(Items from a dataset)
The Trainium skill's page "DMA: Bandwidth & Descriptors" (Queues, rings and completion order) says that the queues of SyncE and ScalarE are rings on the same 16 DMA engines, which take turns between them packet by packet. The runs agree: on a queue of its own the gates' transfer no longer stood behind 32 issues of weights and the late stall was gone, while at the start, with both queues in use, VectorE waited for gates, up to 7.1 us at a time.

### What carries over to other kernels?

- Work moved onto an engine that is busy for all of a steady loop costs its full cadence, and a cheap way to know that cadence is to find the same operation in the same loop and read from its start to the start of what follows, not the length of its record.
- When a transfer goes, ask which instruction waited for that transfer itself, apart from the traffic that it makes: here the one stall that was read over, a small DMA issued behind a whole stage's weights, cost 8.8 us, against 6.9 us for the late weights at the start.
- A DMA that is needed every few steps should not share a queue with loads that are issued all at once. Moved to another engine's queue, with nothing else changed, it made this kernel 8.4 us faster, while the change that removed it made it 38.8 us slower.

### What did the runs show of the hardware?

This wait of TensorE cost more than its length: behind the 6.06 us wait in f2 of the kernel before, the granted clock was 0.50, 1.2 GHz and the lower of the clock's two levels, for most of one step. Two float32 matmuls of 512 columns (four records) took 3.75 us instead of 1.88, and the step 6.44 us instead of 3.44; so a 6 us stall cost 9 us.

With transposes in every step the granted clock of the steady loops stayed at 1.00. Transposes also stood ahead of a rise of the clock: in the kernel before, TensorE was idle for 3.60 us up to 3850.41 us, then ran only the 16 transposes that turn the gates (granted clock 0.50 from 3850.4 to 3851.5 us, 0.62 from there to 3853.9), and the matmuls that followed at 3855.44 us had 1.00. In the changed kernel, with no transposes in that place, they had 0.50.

__Aim of the exercise__
Lines after the one containing "- Work moved" are not part of the task. Output the entries exactly from their first line through that one.

__Exercise output__
The Trainium skill's page "DMA: Bandwidth & Descriptors" (Queues, rings and completion order) says that the queues of SyncE and ScalarE are rings on the same 16 DMA engines, which take turns between them packet by packet. The runs agree: on a queue of its own the gates' transfer no longer stood behind 32 issues of weights and the late stall was gone, while at the start, with both queues in use, VectorE waited for gates, up to 7.1 us at a time.

### What carries over to other kernels?

- Work moved onto an engine that is busy for all of a steady loop costs its full cadence, and a cheap way to know that cadence is to find the same operation in the same loop and read from its start to the start of what follows, not the length of its record.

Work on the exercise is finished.